[RFC] The future of Polynomials.jl

Hello all!

Recently I spent some time rewriting Polynomials.jl trying to improve its interface and the internal design of the module. My rewrite has manifested in this PR. Rather than pour over the changes/updates here, I want to ask for some specific advice moving forward.

Alongside @j_verzani and @olof3, we want to figure out the best approach for the future of Polynomials.jl. My questions for the community are:

  1. Would you benefit from an AbstractPolynomial type? My original plan for this was to allow representation of polynomial expansions (like Chebyshev and Legendre) under a common umbrella.
  2. Should we represent some “special” polynomials within this package? For instance, I have currently implemented ChebyshevT (mimicking the numpy.polynomials.Chebyshev module). There is currently a package that can facilitate this, ApproxFunOrthogonalPolynomials.jl, although our approach is less on function approximation and is more concerned with direct manipulation of the polynomials.
  3. If we should keep some “special” polynomials, where should we?
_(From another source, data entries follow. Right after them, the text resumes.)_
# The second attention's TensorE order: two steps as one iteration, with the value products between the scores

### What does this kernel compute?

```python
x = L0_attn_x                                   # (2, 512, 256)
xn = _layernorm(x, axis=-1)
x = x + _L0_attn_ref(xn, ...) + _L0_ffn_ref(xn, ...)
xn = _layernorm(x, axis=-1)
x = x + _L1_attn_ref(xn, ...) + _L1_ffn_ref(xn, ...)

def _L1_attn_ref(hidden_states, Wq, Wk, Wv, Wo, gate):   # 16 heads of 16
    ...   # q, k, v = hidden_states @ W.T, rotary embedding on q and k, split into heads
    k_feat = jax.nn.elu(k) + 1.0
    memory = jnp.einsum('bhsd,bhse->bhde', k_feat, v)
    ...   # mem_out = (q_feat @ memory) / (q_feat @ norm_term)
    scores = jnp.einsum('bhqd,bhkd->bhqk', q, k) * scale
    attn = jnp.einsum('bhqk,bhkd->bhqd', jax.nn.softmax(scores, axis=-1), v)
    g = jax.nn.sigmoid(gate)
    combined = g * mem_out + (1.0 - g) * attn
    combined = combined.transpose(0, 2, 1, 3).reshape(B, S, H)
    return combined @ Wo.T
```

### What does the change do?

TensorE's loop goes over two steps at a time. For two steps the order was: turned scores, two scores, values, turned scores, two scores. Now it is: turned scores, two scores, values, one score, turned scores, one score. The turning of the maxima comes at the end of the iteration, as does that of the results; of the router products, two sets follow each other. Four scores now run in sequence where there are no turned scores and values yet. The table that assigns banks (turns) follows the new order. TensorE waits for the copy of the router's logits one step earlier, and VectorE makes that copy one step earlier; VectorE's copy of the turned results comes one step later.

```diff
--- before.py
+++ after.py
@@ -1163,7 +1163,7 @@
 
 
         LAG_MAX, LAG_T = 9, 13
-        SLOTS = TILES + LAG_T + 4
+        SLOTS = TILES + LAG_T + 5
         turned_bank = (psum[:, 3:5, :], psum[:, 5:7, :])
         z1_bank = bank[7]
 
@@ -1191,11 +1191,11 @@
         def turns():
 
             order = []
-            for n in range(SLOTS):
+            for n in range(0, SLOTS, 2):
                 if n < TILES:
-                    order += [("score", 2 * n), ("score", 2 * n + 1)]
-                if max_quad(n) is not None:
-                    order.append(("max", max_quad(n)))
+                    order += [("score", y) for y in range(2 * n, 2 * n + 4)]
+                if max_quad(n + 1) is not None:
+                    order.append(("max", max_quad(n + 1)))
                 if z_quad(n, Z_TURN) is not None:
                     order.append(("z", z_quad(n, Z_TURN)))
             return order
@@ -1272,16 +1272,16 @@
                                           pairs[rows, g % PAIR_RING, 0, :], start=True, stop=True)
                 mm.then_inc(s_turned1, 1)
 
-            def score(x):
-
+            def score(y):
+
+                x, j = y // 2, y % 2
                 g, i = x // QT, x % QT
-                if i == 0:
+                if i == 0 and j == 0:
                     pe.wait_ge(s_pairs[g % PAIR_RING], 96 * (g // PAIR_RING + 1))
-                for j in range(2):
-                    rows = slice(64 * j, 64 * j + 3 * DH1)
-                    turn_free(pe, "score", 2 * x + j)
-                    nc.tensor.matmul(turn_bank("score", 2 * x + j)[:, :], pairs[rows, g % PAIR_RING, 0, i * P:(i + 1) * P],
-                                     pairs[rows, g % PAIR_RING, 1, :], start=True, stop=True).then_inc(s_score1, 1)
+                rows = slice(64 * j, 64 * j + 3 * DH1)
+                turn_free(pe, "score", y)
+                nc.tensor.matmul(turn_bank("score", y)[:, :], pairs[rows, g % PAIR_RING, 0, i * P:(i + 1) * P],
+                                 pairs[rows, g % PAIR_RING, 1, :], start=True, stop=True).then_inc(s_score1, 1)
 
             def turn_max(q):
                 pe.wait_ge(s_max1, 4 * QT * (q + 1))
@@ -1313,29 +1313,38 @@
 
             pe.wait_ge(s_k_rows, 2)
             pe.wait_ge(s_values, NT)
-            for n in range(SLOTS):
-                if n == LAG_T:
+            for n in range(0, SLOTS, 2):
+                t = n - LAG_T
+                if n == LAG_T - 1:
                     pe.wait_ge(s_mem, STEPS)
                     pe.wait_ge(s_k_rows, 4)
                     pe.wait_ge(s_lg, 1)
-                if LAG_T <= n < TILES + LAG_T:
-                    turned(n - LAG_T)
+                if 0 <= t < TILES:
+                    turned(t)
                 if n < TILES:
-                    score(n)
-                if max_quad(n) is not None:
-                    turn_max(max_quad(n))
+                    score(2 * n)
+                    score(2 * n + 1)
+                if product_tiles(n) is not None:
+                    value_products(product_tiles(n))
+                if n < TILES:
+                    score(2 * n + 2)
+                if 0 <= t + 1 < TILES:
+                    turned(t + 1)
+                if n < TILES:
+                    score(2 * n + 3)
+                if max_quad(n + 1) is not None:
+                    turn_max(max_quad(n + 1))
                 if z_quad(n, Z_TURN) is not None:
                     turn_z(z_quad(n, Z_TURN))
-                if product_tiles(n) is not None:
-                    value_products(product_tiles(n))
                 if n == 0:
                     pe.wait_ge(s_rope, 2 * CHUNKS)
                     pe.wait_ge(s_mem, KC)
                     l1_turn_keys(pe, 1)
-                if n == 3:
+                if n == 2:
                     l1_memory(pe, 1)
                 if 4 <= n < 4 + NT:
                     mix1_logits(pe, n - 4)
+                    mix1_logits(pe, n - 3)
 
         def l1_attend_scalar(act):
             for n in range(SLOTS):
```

Should they exist in Polynomials.jl? Or should we split into a system like AbstractPolynomials.jl - Polynomials.jl - SpecialPolynomials.jl?

I look forward to hearing what the community has to say, especially since this project is pretty widely used. Feel free to comment here or on the PR directly. If you would like a more personal conversation the best approach would be to reach me on the Julia slack (@mileslucas).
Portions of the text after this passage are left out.